- Original film poster
- Directed by: Kurt Neumann
- Written by: James Clavell
- Based on: King Solomon's Mines by H. Rider Haggard
- Produced by: Al Zimbalist Donald Zimbalist
- Starring: George Montgomery Taina Elg David Farrar Rex Ingram.
- Cinematography: Harold E. Wellman
- Edited by: William B. Gulick
- Color process: Technicolor
- Production company: Metro-Goldwyn-Mayer
- Distributed by: Metro-Goldwyn-Mayer
- Release date: July 1, 1959;
- Running time: 85 minutes
- Country: United States
- Language: English
- Budget: $485,000
- Box office: $1,545,000

= Watusi (film) =

1959 film by Kurt Neumann

Watusi (also known as King Solomon's Mines 2) is a 1959 American adventure film, starring George Montgomery, Taina Elg, and David Farrar. Directed by Kurt Neumann, the film is a sequel to the 1950 film King Solomon's Mines. It was produced by Al Zimbalist and Donald Zimbalist. The screenplay was by James Clavell loosely based on the 1885 novel King Solomon's Mines by H. Rider Haggard.

==Plot==
Harry Quatermain arrives in the British Protectorate of Tanganyika in 1919, shortly after the conclusion of World War I. He is the son of Allan Quatermain, Africa's most celebrated guide, who first set out to discover the source of King Solomon's wealth. There he meets Rick Cobb, a jungle guide and friend of his father. Harry is determined to succeed where his father failed.

Harry proposes a safari. Rick agrees to lead it.

On the trail, they meet Erica Neuler, a young German woman whose missionary father has been killed by natives. At first Harry has resentment towards Erica because his mother and sister were killed by a German U Boat. Harry had to identify their dead bodies.

Tensions mount when both men come to desire Erica. A Watusi chief allows them to explore the mines. After a dangerous journey through the mines they find the diamonds and return safely back at their camp. Harry realizes that he's found something among the Watusi better than wealth - peace and contentment - and decides to remain in the village . Erica reveals that she's in love with him chooses to stay. Rick goes home alone.

==Cast==
- George Montgomery as Harry Quatermain
- Taina Elg as Erica Neuler
- David Farrar as Rick Cobb
- Rex Ingram as Umbopa
- Dan Seymour as Mohamet
- Robert Goodwin as Jim-Jim
- Anthony M. Davis as Amtaga
- Paul Thompson as Gagool
- Harold Dyrenforth as Wilhelm von Kentner
- Charles Swain as M'ban
- Martin Wilkins as Wounded Native

==Production==
The film was originally known as Return to King Solomon's Mines and was the first movie produced for the studio by Al Zimbalist since he signed a contract with them. Director Kurt Neumann had just made The Fly (1958), which was written by James Clavell, Watusi's screenwriter. Taina Elg was under contract to MGM at the time and had just made Les Girls for them.
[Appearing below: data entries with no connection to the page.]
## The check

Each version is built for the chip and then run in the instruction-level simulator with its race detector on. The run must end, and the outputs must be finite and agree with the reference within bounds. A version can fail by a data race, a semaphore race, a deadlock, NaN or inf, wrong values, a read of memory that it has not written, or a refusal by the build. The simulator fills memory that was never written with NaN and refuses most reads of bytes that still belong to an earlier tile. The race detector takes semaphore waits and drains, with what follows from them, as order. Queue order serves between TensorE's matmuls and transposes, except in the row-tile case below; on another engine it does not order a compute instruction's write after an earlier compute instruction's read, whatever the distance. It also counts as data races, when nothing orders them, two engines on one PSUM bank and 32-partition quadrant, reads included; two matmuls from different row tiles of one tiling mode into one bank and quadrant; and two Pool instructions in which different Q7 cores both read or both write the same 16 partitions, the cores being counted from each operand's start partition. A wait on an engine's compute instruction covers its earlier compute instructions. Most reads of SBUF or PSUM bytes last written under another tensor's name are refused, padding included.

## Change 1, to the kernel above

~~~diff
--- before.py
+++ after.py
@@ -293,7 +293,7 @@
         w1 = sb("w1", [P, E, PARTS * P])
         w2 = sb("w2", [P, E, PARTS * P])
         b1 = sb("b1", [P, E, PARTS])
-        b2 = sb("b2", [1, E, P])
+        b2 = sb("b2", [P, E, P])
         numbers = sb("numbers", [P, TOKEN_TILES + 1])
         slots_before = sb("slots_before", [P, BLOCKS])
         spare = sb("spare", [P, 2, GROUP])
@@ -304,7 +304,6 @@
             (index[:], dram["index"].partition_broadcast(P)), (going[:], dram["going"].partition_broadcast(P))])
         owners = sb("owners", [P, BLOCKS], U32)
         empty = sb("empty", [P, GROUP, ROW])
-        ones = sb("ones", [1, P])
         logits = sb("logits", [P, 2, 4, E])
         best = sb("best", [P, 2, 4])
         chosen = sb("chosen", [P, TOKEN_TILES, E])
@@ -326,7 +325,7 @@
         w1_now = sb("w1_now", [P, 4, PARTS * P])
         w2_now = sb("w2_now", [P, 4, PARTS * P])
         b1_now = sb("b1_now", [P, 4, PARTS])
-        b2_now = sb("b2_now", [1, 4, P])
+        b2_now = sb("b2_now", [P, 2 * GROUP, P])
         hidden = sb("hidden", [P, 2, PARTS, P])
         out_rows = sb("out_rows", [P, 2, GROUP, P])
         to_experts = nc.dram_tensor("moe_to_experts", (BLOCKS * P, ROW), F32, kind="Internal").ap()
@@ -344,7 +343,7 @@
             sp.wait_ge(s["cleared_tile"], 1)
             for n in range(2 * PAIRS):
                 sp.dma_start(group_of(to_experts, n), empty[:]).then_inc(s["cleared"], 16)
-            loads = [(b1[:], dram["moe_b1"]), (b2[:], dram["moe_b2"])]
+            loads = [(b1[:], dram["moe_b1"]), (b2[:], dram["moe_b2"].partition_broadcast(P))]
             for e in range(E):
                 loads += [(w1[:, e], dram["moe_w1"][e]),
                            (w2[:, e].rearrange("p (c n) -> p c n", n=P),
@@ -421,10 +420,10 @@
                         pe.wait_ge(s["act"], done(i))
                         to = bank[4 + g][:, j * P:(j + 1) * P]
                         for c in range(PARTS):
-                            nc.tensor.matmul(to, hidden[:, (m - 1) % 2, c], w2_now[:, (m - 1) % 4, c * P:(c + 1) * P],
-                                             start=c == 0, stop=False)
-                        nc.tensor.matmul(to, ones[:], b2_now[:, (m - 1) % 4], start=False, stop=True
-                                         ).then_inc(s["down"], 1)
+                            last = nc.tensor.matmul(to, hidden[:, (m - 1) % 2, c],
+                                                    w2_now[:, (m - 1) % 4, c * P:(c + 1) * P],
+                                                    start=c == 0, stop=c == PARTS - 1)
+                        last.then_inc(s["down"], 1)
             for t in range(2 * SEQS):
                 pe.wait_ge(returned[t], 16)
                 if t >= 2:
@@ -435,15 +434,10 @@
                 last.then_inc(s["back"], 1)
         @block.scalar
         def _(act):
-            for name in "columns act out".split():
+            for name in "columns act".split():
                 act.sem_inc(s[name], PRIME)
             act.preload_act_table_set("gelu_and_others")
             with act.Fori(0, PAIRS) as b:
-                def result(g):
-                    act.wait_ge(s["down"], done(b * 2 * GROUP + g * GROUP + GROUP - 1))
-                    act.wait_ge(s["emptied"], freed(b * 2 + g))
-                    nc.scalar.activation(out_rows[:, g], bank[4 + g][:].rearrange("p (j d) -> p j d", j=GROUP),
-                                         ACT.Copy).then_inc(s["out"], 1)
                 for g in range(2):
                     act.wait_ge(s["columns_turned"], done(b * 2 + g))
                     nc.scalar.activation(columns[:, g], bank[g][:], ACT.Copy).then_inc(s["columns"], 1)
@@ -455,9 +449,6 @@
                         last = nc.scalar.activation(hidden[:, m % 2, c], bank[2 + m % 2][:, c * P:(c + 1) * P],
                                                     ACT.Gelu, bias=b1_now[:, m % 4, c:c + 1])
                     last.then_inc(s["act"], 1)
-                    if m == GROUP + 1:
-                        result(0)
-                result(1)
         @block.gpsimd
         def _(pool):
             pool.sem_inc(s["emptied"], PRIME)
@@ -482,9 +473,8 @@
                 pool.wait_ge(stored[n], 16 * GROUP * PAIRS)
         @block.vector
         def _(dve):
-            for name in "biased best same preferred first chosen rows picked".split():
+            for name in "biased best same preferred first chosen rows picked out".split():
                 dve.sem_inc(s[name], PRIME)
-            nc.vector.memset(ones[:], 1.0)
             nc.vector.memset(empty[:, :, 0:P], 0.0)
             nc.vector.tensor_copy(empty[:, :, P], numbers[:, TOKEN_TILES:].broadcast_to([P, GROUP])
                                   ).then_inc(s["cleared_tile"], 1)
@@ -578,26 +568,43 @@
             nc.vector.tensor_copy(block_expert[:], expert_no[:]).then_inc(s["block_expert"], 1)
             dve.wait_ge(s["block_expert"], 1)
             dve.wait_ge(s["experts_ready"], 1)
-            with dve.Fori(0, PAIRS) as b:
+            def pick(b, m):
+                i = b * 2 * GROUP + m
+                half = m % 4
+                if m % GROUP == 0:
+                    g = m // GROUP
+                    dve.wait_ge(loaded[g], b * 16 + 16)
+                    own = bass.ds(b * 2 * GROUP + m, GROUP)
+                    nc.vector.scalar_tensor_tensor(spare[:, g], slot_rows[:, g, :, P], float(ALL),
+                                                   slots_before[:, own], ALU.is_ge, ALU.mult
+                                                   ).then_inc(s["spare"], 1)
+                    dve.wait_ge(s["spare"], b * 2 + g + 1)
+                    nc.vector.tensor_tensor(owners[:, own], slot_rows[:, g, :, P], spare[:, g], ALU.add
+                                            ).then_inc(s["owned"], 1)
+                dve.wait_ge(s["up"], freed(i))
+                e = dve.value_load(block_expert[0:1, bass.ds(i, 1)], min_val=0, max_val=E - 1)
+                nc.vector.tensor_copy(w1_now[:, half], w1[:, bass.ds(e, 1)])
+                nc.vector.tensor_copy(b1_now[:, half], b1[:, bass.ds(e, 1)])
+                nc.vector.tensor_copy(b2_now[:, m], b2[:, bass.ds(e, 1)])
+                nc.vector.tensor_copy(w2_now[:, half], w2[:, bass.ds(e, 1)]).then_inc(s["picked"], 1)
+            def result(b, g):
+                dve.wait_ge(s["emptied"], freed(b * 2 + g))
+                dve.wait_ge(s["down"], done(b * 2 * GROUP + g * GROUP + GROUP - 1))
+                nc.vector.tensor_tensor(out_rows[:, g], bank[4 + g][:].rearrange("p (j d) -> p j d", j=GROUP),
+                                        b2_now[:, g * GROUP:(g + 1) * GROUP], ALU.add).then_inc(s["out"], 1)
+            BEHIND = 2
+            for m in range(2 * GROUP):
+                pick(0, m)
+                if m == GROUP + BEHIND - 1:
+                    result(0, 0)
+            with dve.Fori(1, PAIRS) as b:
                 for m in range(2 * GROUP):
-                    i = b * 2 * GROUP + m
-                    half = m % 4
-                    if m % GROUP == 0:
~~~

The film reuses some footage from a previous MGM adaptation of the novel, King Solomon's Mines (1950) starring Deborah Kerr and Stewart Granger.

During filming, Irma Neumann, wife of director Kurt, died. A few weeks after filming completed, the director himself also died.

==Reception==
===Box office===
According to MGM records the film earned $695,000 in the US and Canada and $850,000 elsewhere resulting in a profit of $79,000.